> [Your task]: Should a line in the entries below contain "nothing", return that line.

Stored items
··········
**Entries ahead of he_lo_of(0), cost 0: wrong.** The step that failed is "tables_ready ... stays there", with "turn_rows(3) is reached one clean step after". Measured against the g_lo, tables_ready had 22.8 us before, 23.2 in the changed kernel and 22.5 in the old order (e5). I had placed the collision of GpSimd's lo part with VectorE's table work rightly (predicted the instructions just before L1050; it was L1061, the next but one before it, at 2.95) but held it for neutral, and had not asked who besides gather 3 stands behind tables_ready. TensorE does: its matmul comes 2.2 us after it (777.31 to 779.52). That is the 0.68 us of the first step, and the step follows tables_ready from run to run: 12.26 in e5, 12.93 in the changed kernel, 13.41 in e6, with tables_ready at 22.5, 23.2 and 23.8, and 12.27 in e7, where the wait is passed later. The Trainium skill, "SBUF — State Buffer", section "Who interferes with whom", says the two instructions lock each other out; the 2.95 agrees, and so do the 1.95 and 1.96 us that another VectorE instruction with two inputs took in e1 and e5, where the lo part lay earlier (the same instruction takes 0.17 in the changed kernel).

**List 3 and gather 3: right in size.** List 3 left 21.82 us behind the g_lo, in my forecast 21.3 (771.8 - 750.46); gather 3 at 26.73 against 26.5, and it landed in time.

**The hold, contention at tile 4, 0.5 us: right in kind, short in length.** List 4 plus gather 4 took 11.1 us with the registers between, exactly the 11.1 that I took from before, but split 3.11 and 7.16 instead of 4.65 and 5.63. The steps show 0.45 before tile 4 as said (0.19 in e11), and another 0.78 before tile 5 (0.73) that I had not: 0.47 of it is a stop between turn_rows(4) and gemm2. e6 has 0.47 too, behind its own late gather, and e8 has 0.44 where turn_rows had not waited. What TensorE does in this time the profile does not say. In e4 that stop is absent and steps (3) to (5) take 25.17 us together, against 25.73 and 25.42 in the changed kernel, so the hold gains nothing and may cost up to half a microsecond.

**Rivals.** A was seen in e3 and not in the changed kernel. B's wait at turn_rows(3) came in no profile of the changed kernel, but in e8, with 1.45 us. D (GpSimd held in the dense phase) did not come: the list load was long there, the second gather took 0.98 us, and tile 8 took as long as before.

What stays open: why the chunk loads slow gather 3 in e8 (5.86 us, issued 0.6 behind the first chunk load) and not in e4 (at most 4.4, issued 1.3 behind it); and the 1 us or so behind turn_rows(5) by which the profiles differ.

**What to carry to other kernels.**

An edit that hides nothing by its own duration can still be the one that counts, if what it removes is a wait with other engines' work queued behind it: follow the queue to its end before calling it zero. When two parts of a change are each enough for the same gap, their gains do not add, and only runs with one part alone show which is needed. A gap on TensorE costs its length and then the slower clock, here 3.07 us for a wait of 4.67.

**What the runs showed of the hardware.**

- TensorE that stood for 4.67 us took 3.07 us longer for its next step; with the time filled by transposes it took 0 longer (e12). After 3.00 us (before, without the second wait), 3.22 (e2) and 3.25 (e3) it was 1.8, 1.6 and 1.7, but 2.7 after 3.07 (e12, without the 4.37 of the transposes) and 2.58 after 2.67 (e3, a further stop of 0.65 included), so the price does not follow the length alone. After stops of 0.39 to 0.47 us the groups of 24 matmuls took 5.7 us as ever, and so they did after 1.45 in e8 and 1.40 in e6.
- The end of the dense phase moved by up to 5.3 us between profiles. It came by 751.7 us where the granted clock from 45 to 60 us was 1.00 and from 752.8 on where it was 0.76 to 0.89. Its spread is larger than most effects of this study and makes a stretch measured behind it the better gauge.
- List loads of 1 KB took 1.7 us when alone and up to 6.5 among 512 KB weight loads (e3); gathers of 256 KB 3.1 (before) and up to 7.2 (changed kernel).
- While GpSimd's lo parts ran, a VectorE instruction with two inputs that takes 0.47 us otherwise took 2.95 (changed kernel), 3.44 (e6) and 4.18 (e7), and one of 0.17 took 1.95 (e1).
··········
> [Response to this exercise]:
**The hold, contention at tile 4, 0.5 us: right in kind, short in length.** List 4 plus gather 4 took 11.1 us with the registers between, exactly the 11.1 that I took from before, but split 3.11 and 7.16 instead of 4.65 and 5.63. The steps show 0.45 before tile 4 as said (0.19 in e11), and another 0.78 before tile 5 (0.73) that I had not: 0.47 of it is a stop between turn_rows(4) and gemm2. e6 has 0.47 too, behind its own late gather, and e8 has 0.44 where turn_rows had not waited. What TensorE does in this time the profile does not say. In e4 that stop is absent and steps (3) to (5) take 25.17 us together, against 25.73 and 25.42 in the changed kernel, so the hold gains nothing and may cost up to half a microsecond.
An edit that hides nothing by its own duration can still be the one that counts, if what it removes is a wait with other engines' work queued behind it: follow the queue to its end before calling it zero. When two parts of a change are each enough for the same gap, their gains do not add, and only runs with one part alone show which is needed. A gap on TensorE costs its length and then the slower clock, here 3.07 us for a wait of 4.67.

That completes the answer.